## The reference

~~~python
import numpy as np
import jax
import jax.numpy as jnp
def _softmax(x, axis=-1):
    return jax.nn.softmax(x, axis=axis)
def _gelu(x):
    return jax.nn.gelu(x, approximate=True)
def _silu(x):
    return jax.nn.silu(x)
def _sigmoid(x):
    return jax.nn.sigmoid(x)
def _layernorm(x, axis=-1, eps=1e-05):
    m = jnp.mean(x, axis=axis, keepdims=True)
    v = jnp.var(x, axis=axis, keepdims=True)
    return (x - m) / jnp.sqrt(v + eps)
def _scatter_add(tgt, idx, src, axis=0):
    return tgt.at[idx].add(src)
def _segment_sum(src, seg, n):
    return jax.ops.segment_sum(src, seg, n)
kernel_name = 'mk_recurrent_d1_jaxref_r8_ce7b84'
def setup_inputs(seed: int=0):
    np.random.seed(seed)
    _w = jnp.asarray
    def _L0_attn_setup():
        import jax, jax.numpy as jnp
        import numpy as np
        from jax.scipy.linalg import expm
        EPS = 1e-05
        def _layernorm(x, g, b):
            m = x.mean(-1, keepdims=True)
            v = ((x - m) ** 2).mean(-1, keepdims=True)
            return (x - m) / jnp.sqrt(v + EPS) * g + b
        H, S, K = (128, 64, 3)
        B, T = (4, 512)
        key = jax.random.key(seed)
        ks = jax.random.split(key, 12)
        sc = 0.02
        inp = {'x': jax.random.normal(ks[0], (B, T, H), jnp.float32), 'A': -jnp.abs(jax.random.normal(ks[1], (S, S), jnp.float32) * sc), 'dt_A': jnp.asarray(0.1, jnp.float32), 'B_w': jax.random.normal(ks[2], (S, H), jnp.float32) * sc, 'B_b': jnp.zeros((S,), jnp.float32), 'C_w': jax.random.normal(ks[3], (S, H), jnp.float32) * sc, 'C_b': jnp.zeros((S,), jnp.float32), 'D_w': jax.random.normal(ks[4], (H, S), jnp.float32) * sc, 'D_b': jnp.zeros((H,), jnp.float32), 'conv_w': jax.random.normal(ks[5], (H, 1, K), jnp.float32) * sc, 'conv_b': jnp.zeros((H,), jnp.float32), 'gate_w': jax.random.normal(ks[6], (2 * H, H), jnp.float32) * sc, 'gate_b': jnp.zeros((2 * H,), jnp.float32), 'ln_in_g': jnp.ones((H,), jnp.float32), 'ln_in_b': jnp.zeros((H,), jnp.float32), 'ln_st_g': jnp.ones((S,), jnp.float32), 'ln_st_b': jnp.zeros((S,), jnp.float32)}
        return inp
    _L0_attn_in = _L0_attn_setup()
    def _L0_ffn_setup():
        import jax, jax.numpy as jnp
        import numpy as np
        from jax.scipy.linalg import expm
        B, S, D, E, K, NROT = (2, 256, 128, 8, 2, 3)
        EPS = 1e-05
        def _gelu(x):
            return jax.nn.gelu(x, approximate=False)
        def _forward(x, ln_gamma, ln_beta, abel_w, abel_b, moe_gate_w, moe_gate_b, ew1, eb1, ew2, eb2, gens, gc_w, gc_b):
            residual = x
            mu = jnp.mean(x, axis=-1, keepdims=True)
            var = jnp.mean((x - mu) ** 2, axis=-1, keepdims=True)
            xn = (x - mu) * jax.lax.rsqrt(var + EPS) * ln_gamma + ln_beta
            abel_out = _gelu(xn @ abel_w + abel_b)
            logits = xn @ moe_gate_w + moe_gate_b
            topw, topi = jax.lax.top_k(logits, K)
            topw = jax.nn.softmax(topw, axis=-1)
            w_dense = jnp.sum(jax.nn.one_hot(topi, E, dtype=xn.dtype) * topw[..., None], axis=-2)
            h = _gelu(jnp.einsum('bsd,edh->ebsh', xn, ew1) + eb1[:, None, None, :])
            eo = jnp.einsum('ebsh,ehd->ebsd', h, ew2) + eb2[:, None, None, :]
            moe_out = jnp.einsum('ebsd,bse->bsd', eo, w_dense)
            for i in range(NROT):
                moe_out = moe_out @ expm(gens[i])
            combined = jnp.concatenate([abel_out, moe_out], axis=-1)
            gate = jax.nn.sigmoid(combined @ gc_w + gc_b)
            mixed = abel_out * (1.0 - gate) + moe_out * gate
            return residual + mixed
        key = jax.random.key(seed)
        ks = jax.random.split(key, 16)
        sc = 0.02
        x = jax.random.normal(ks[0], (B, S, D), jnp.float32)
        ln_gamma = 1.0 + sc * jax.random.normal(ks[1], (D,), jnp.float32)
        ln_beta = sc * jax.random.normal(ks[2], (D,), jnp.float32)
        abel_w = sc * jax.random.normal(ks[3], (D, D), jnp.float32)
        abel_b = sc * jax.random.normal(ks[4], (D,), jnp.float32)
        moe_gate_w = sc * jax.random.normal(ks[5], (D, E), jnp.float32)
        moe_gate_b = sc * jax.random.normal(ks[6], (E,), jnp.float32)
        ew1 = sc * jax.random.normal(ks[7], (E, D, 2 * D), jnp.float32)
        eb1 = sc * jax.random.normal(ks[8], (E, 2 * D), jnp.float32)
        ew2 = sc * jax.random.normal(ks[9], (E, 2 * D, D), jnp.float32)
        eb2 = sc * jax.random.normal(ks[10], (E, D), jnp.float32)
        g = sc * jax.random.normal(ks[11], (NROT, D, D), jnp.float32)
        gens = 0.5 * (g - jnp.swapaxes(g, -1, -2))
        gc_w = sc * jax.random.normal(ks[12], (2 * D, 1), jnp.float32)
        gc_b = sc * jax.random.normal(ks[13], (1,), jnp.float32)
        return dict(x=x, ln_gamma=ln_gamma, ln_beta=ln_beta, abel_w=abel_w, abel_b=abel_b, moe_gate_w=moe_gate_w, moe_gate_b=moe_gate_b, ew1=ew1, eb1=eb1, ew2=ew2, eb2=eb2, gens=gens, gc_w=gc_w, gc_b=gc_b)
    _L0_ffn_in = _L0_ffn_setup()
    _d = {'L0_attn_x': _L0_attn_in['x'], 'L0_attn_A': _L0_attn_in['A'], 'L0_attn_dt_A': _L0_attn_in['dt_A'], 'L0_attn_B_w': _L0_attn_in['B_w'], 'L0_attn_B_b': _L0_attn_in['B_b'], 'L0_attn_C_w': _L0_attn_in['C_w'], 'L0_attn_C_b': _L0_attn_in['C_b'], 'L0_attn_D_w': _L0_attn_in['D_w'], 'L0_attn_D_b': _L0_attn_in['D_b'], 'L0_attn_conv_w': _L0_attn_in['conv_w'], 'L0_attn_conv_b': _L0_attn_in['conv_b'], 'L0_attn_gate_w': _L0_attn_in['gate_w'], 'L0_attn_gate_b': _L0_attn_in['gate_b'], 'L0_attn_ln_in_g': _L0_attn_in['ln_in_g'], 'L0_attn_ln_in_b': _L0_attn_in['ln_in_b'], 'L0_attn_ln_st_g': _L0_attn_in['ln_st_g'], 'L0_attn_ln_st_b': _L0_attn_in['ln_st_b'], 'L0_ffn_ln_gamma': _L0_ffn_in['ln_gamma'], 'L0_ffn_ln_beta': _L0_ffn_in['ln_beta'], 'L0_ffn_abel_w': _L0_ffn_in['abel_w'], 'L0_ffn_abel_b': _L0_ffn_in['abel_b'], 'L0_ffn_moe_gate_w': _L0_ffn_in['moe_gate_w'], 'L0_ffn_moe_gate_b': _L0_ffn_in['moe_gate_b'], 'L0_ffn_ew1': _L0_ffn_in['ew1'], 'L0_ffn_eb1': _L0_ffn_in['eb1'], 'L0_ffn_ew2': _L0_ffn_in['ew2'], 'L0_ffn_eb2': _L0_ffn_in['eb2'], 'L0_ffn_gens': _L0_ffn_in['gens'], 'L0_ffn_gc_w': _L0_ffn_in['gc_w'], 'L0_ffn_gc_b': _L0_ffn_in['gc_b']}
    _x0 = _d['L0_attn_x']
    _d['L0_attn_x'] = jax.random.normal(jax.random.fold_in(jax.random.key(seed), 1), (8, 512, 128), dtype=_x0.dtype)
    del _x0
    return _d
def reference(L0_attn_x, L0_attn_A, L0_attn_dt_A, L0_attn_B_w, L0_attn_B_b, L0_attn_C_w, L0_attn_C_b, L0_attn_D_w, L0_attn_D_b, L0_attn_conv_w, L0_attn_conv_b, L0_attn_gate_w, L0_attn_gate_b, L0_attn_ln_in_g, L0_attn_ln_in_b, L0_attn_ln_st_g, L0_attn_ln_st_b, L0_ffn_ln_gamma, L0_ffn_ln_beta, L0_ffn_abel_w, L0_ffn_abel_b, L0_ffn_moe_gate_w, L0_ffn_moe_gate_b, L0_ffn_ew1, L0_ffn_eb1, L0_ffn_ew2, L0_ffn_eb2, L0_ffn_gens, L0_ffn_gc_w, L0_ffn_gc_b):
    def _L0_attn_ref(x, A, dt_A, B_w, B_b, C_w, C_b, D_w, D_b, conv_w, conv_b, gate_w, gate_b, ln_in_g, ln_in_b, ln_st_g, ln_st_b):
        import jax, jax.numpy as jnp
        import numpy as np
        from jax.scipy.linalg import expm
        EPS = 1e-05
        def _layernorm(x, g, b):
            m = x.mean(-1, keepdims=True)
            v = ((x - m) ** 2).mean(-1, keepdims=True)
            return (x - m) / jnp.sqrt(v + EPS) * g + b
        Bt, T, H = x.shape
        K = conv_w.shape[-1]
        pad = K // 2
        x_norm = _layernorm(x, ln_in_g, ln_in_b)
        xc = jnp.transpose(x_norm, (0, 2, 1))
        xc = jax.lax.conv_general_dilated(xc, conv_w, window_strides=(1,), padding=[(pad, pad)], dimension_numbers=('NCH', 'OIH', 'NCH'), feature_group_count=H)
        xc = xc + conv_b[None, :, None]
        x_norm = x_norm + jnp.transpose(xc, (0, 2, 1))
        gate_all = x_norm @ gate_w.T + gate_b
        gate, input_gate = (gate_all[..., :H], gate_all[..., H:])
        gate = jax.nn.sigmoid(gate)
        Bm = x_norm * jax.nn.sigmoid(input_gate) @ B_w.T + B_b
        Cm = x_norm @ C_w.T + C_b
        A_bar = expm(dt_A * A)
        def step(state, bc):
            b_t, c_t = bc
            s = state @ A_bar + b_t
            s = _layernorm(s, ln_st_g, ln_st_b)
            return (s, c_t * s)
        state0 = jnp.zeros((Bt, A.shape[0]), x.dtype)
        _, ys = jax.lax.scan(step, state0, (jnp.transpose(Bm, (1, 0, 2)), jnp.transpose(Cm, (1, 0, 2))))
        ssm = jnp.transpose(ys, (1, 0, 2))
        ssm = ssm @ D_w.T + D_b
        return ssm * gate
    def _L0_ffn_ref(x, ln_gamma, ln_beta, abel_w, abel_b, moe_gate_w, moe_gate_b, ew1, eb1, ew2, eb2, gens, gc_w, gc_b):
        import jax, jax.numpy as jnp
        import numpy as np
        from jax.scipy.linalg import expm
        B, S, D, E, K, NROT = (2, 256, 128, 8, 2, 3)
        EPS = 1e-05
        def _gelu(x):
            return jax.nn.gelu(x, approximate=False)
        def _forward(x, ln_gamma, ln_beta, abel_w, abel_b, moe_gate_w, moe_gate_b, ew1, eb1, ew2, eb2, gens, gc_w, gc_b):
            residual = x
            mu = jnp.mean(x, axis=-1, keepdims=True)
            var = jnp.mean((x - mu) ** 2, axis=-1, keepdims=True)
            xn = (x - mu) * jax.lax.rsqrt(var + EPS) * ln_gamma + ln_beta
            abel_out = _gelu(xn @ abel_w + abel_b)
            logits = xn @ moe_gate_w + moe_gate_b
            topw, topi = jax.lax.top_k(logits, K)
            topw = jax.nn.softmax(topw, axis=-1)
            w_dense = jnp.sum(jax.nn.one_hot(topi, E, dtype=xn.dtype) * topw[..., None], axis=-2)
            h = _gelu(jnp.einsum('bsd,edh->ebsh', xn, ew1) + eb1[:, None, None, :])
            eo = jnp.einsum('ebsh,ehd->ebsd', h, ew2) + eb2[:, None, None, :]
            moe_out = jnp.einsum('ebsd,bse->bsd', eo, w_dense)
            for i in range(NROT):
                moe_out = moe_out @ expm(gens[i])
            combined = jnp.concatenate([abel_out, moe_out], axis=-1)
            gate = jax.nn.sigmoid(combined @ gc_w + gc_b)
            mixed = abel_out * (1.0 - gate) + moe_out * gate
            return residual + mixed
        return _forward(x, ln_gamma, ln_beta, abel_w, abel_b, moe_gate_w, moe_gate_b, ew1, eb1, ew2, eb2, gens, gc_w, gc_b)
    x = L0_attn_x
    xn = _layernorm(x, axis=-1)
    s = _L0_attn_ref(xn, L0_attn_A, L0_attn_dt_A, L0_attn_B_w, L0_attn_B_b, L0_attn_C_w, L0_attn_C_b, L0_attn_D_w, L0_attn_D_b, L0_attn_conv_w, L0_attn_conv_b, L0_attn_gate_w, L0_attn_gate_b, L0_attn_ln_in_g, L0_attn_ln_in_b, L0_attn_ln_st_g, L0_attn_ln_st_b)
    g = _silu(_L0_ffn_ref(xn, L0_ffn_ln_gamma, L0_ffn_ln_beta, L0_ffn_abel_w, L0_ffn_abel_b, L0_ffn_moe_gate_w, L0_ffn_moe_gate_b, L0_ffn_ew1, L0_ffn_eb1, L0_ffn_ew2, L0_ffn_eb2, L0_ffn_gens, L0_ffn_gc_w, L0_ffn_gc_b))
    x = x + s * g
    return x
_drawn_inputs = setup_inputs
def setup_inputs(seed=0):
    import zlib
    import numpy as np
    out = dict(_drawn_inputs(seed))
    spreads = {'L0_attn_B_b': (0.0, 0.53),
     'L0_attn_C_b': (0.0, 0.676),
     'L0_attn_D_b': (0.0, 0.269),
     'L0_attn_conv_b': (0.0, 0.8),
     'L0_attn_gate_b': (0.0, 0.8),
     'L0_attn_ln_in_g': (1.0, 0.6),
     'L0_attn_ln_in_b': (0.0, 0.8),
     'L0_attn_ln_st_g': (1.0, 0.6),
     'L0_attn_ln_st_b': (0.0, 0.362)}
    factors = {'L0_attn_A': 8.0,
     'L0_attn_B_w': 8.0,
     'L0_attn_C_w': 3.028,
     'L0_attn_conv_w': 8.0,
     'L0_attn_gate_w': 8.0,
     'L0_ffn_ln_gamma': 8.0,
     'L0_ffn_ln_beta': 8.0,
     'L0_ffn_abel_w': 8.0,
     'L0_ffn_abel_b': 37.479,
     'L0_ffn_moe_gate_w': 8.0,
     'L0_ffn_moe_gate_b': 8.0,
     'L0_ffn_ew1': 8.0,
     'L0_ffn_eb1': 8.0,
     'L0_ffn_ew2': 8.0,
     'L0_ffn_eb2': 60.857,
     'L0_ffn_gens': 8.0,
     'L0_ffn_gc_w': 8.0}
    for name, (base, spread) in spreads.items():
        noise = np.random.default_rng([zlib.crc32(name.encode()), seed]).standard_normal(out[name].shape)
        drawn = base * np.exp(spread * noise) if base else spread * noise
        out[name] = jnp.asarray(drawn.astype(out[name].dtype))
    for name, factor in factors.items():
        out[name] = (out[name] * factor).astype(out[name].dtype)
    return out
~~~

────────────────────

INSTRUCTIONS TO FOLLOW: What do the lines above say from the one containing "gate_all = x_norm @ gate_w.T + gate_b" down to the one containing "Cm = x_norm @ C_w.T + C_b"? Return them exactly, both end lines included, and only them.

EXERCISE ANSWER:
        gate_all = x_norm @ gate_w.T + gate_b
        gate, input_gate = (gate_all[..., :H], gate_all[..., H:])
        gate = jax.nn.sigmoid(gate)
        Bm = x_norm * jax.nn.sigmoid(input_gate) @ B_w.T + B_b
        Cm = x_norm @ C_w.T + C_b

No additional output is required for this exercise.